Твой отец в халате и бахилах склонился к твоей руке. Все это время ты пролежала без сознания, в глубоком сне, и под белыми простынями казалась совсем маленькой. Время от времени твоя рука вздрагивала, и твой отец поднимал голову в надежде, что ты откроешь глаза и улыбнешь-с я ем у.

Я спросила себя, о чем он думает, но тут же ответила сама себе на этот вопрос. Когда ты успела так вырасти? Даже он этого не заметил.

Я уже хотела открыть дверь, но меня остановила медсестра:

– Так входить нельзя. Вам нужно вымыть руки, надеть бахилы и маску. Пойдемте со мной, я помогу вам подготовиться.

Помолчав, она добавила:

– В любом случае, придется подождать, пока выйдет ваш муж. Таковы правила, мне очень жаль.

– Ничего страшного, пусть там остается мой муж. Я… – Слова застряли у меня в горле. – «…Зайду к ней позже», – хотела добавить я, но не сумела.

Медсестра посмотрела на меня с явной укоризной. Несложно было представить, что она подумала, глядя на меня. Что можно сказать о матери, которая бродит по коридору, вместо того чтобы сидеть рядом с дочерью, и перекладывает все на плечи отца, который, если бы ему позволили, с удовольствием приковал бы себя к больничной койке?

Медсестра что-то буркнула себе под нос и вернулась к своим делам. Я же осталась стоять где стояла и вдруг почувствовала легкое дуновение радости, будто прикосновение шелковой ткани: я оставила тебя в надежных руках.

Я вытащила телефон и просмотрела список последних вызовов.
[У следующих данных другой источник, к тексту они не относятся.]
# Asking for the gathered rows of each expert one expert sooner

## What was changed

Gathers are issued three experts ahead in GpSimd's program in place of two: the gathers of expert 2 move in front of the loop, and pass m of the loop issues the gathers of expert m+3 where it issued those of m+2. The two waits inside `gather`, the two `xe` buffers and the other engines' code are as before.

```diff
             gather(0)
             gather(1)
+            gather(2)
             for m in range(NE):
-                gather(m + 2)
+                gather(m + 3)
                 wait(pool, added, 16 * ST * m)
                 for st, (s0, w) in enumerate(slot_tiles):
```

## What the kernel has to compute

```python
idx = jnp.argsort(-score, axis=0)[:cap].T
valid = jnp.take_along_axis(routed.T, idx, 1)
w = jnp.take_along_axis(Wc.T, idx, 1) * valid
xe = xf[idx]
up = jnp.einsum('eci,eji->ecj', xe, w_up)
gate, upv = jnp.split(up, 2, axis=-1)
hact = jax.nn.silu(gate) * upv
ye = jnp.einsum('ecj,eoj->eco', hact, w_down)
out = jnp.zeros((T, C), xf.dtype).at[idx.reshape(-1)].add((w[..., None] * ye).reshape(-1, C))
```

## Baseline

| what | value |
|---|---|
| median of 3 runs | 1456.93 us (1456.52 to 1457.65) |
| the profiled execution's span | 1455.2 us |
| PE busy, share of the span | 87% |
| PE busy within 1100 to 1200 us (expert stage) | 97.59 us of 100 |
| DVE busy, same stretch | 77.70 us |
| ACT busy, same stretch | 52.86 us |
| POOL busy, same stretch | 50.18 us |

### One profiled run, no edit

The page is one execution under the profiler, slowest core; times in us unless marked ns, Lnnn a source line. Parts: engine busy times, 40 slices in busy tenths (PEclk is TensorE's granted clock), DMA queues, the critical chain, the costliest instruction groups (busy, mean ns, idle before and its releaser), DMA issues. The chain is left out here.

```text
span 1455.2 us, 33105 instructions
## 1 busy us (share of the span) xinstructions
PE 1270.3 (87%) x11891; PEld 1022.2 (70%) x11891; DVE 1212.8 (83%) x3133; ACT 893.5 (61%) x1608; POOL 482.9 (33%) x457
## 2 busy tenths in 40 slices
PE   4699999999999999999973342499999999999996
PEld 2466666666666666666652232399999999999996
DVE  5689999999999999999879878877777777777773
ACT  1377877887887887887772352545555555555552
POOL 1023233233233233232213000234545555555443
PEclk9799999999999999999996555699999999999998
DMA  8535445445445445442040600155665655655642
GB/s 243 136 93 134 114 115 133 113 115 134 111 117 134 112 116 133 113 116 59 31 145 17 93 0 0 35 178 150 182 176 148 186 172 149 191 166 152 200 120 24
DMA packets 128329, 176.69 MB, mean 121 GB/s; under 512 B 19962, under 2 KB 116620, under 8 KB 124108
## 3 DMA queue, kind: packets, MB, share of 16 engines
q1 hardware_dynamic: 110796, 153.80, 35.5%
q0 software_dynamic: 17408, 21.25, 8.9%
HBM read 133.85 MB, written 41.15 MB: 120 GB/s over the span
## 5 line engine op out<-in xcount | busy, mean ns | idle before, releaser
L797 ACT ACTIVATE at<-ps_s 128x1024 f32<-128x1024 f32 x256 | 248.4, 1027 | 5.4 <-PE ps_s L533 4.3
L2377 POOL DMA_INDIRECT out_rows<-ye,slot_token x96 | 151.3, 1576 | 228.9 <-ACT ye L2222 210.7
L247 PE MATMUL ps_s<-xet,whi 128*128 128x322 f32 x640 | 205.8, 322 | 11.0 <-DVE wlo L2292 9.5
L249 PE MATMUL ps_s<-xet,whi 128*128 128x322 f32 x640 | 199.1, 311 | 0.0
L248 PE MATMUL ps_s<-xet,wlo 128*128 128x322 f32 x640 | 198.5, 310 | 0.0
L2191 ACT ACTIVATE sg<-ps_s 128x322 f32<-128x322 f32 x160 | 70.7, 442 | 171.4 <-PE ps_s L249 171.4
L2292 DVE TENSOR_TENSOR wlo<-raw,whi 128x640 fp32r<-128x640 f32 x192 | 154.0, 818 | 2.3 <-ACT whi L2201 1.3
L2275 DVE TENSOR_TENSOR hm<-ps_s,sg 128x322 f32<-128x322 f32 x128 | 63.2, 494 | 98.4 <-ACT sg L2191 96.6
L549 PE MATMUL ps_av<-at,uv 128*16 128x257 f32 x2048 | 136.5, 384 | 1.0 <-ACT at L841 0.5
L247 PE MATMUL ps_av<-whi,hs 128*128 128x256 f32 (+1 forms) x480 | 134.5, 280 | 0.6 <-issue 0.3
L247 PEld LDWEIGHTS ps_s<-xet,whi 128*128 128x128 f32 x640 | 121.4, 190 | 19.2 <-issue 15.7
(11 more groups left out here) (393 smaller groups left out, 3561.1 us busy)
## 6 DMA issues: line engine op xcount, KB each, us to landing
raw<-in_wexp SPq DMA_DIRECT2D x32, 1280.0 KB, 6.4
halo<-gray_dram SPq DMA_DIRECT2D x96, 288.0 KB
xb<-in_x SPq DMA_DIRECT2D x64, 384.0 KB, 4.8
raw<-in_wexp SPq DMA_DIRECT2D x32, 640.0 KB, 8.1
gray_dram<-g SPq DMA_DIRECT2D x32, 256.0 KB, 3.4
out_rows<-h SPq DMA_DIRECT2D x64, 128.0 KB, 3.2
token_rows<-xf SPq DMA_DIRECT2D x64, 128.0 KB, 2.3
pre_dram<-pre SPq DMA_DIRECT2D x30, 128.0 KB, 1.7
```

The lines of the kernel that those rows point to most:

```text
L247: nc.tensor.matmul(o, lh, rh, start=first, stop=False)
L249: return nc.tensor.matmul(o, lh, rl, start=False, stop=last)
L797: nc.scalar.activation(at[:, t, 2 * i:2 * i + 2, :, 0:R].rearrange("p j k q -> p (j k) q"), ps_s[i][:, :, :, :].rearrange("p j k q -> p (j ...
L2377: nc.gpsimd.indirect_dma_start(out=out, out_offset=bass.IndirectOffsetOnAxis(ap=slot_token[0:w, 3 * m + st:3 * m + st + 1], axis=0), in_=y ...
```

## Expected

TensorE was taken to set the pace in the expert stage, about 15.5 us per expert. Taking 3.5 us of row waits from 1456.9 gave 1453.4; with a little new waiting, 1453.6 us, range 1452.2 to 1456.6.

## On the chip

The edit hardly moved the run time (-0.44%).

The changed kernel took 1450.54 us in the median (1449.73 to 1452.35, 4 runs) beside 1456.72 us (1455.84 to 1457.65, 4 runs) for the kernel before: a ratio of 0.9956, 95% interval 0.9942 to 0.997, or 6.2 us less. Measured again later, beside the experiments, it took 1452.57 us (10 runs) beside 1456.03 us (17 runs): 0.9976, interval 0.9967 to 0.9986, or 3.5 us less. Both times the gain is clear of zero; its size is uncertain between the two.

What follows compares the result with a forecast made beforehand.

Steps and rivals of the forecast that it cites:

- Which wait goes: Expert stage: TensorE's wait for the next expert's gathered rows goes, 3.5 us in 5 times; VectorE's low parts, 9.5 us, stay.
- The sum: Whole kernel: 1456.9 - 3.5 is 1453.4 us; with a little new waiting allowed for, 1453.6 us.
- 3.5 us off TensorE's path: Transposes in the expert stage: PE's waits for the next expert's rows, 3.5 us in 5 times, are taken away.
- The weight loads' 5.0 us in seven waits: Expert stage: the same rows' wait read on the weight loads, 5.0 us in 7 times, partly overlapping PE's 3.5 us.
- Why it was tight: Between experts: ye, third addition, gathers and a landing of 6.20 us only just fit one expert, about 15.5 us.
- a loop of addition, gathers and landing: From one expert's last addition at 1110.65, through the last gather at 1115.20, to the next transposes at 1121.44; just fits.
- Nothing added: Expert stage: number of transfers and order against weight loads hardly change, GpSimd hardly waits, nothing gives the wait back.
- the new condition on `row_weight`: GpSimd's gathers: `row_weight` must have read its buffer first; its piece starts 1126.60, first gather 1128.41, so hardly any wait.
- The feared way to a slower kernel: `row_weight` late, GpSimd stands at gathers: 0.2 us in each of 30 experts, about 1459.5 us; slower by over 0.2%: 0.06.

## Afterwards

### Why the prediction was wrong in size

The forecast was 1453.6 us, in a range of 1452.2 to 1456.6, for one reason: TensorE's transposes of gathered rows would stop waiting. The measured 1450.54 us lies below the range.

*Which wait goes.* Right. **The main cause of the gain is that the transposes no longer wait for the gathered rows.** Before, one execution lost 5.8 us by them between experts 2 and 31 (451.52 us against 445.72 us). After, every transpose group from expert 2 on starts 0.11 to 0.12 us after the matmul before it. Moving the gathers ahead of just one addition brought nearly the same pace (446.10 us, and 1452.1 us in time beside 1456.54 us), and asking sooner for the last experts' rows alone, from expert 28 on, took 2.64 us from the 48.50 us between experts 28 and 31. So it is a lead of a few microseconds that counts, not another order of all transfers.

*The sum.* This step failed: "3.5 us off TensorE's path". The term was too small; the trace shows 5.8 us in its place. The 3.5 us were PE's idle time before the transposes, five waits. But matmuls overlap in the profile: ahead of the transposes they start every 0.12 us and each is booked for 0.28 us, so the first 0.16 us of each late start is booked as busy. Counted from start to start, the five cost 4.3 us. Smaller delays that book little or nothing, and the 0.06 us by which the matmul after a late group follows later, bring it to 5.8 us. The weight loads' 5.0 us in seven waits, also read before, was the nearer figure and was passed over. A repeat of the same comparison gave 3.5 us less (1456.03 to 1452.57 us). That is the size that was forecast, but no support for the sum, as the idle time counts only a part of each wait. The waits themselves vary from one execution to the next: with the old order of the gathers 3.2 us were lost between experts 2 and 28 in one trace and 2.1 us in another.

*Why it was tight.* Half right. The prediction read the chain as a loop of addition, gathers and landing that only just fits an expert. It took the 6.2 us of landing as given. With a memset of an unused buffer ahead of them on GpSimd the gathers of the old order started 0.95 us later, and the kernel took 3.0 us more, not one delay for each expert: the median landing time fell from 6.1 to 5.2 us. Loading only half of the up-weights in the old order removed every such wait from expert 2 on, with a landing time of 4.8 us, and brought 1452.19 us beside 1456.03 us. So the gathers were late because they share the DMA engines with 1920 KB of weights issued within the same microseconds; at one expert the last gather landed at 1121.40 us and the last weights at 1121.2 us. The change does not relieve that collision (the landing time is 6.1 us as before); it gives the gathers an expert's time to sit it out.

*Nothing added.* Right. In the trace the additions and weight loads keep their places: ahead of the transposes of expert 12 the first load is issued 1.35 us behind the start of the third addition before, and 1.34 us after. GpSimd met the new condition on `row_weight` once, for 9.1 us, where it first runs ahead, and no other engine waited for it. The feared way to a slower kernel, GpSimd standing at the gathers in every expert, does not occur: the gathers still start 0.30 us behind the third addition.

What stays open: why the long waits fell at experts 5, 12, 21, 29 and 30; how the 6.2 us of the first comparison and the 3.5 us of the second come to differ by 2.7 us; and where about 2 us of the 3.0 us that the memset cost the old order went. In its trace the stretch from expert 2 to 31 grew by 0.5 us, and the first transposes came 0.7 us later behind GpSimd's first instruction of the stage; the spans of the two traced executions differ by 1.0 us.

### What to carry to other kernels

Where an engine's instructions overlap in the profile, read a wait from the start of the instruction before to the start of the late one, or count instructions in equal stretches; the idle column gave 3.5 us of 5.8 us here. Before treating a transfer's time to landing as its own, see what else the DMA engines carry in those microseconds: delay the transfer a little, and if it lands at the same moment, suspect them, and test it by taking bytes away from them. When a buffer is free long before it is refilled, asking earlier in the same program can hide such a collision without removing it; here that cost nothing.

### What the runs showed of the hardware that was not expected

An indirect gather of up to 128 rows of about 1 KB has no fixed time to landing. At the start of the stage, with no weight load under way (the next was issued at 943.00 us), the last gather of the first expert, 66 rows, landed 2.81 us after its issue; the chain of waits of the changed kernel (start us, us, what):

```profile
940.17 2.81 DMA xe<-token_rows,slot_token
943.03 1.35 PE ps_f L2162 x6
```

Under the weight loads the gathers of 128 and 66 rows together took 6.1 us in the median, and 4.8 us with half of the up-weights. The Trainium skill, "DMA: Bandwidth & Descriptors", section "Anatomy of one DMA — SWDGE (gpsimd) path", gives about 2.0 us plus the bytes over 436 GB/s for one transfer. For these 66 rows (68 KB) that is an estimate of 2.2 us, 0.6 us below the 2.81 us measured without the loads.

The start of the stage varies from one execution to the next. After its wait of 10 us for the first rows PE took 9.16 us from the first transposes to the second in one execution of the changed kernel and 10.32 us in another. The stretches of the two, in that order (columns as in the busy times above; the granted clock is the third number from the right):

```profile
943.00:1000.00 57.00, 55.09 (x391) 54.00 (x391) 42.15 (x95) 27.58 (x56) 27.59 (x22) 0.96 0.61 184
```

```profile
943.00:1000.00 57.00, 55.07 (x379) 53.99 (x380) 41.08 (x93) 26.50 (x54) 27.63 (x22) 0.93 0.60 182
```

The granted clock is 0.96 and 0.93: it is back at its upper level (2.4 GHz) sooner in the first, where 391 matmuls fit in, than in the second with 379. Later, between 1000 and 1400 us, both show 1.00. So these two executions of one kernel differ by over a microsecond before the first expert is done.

После имени Анджелы между именем Луче и ее отца затесался еще один адресат – мужчина, с которым я провела ночь. Мне вдруг стало так больно, как будто в меня попали камнем. Закрыв глаза, я стерла его из памяти. Навсегда.

Я переместила курсор и нажала кнопку вызова. Пока набирался номер, я прижалась головой к стене и заткнула другое ухо пальцем. После, собравшись с духом, поднесла телефон ко рту и оставила свой звучащий след в надежде, что он навсегда останется с моим виртуальным собеседником.

От прикосновения к телефону на губах остался металлический кисло-сладкий привкус. Раньше я не знала, что надежда именно такая на вкус.

Меня вдруг толкнули, не извинившись. Я повернулась и увидела, как за одним белым халатом спешат еще два – все в палату Луче. Тревожный вой аппарата, к которому ты была подключена, ввинчивался мне в мозг пару мгновений, когда дверь между тобой и мной оставалась открытой.

Время остановилось. Так бывает, когда вы за рулем автомобиля внезапно въезжаете в лужу масла и скользите. Или, чудом избежав столкновения с другой машиной, обнаруживаете, что сердце бешено колотится где-то у самого горла.

Я видела, как Карло цепляется за простыни, а мед-братья пытаются его вывести из палаты, обнимая, как лучшего друга.

Собрав в кучку остатки разума, я отправила сообщение: «Срочно приезжай в центральный госпиталь. Сейчас ты нам нужна как никогда. Люблю тебя, Виола».

Телефон выскользнул из моей руки, ударился об пол с металлическим лязгом, а я, не глядя на него, помчалась вдогонку за твоим временем, которое начало обратный отсчет.